The central thesis of Lu and Steinhardt is that Islamic artists used a series of tile shapes, which they call girih tiles, to construct their complex patterns. They can be used to make patterns of interlocking pentagons and decagons with the ‘forbidden’ symmetries characteristic of quasicrystalline metal alloys, in which these apparent symmetries, evident in diffraction patterns, are permitted by a lack of true periodicity.
Although nearly all of the designs evident on Islamic buildings of this time are periodic, Lu and Steinhardt founds that those on a fifteenth-century shrine in modern-day Iran can be mapped almost perfectly onto another tiling scheme, devised by mathematician Roger Penrose, which does generate true quasicrystals.
But in 1992 Makovicky made a very similar claim for a different Islamic tomb dating from 1197. Some accused Lu and Steinhardt of citing Makovicky’s work in a way that did not make this clear. The authors, meanwhile, admitted that they were unconvinced by Makovicky’s analysis and didn’t want to get into an argument about it.

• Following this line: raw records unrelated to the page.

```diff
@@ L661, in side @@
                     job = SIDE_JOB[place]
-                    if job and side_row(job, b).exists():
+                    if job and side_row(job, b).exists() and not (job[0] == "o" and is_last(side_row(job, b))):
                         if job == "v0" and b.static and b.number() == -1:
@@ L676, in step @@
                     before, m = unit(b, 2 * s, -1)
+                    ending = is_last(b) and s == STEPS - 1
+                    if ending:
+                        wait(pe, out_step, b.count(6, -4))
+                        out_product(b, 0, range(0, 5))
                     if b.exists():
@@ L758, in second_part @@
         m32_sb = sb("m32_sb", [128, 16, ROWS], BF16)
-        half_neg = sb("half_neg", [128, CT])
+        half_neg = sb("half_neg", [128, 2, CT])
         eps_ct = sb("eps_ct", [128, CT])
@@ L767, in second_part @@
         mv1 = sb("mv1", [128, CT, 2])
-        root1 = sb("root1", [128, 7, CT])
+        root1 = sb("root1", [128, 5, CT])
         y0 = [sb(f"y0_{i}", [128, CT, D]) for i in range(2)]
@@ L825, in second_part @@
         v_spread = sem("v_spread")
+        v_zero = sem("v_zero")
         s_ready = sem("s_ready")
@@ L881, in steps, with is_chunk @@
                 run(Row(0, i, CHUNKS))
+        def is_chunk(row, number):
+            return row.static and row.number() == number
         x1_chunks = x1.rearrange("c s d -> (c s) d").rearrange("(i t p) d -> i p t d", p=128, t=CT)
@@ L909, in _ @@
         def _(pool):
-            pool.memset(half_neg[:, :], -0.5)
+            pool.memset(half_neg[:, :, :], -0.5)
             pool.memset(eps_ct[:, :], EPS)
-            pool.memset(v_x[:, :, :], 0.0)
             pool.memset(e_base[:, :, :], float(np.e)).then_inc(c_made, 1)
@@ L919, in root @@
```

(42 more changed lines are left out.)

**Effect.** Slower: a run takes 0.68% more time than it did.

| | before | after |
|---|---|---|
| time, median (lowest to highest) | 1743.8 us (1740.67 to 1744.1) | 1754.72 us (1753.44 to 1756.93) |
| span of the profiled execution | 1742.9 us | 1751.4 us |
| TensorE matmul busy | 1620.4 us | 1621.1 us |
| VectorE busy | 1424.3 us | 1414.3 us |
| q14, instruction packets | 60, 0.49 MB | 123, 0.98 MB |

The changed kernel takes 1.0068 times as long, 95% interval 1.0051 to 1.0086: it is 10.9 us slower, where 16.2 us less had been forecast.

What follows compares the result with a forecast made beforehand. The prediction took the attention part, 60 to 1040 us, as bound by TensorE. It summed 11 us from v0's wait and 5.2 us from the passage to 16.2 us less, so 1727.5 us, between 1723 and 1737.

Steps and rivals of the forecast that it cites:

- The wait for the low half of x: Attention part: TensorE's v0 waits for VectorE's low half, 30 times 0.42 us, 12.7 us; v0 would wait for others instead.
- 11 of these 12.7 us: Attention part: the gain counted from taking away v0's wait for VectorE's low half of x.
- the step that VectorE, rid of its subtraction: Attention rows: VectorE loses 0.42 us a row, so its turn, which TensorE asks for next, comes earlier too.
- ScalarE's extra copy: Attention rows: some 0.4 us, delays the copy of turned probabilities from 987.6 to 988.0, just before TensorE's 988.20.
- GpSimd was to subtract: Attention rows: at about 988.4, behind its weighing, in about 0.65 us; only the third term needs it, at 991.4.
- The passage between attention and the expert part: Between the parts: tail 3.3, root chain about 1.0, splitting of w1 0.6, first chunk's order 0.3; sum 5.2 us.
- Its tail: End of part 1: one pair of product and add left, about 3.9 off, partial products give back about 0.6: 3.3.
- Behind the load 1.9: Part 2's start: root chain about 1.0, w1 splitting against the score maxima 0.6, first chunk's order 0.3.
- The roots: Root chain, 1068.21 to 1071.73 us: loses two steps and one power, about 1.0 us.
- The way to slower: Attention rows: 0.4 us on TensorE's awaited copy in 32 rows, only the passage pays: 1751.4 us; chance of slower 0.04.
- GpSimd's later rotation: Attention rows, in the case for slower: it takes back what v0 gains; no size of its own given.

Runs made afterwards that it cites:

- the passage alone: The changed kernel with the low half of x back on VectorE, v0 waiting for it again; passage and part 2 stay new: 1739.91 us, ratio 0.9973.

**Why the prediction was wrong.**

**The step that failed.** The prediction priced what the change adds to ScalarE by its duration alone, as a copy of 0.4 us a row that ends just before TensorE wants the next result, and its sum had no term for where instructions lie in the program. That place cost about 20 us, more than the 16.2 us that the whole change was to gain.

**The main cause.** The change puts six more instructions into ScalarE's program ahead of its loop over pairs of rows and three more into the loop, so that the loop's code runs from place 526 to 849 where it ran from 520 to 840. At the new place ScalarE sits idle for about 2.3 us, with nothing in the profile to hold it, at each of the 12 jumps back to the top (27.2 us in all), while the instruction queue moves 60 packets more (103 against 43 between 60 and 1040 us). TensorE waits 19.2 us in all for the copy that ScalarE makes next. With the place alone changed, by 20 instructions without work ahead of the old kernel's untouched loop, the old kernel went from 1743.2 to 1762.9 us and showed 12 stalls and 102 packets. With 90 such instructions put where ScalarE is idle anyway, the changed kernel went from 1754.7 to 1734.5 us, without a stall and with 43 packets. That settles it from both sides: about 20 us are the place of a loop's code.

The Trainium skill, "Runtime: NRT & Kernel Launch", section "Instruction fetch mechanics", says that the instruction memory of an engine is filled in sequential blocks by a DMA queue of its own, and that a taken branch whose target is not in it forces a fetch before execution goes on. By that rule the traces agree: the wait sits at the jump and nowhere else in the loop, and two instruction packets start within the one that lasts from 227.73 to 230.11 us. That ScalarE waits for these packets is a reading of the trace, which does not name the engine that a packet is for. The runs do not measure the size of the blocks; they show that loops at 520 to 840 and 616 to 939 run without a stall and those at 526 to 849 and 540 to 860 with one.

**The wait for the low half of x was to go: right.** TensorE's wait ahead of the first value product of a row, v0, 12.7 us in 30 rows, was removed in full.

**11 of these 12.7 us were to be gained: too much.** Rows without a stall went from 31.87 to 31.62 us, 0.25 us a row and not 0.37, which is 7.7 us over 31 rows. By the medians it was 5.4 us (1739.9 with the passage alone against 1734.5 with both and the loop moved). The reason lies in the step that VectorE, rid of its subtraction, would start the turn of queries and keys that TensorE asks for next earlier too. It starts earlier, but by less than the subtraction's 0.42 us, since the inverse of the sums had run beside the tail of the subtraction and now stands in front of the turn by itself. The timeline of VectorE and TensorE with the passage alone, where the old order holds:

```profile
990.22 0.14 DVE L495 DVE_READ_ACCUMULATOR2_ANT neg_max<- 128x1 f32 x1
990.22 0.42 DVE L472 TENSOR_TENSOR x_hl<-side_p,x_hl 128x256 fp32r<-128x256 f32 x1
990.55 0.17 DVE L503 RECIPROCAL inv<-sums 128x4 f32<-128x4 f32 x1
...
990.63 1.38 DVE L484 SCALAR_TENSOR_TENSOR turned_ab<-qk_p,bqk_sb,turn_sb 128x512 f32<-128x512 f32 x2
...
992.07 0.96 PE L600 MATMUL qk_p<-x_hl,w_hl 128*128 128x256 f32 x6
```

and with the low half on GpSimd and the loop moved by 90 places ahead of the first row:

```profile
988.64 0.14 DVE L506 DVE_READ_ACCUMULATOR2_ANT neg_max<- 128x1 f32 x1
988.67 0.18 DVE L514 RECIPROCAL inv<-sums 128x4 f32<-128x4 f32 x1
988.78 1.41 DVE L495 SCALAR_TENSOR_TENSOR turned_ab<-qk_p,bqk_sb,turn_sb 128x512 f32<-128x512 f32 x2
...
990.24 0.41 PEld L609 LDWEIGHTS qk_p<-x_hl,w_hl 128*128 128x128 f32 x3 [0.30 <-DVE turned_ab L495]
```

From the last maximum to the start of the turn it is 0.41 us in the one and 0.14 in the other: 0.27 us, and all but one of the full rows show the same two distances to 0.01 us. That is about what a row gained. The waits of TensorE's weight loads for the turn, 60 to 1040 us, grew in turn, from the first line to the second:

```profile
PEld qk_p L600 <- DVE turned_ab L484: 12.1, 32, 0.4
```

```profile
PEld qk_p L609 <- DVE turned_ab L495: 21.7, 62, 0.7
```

The dispute has ruffled feathers. Science subsequently published a ‘clarification’ that irons out barely perceptible wrinkles in Bohannon’s article, while Lu and Steinhardt attempted to calm the waters with a letter in which they ‘gladly acknowledge’ earlier work (Science 316, 982; 2007). It remains to be seen whether that will do the trick, for Makovicky wasn’t the only one upset by their paper. Design consultant Jay Bonner in Santa Fe has also made previous links between Islamic patterns and quasicrystals.
Most provocatively, Bonner discusses the late-fifteenth-century Topkapi architectural scroll that furnishes the key evidence for Lu and Steinhardt’s girih scheme. Bonner points out how this scroll reveals explicitly the ‘underlying polygonal sub-grid’ used to construct the pattern it depicts. He proposes that the artists commonly used such a polygonal matrix, composed of tile-like elements, and demonstrates how these can create aperiodic space-filling designs.
Bonner does not mention quasicrystals, and his use of terms such as self-similarity and even symmetry do not always fit easily with that of physicists and mathematicians. But there’s no doubting that his work deepens the ‘can of worms’ that Bohannon says Lu and Steinhardt have opened.
All this suggests that the satellite conference of the forthcoming European Crystallographic Meeting in Marrakech this August, entitled ‘The enchanting crystallography of Moroccan ornaments’, might be more stormy than enchanting – for it includes back-to-back talks by Makovicky and Bonner.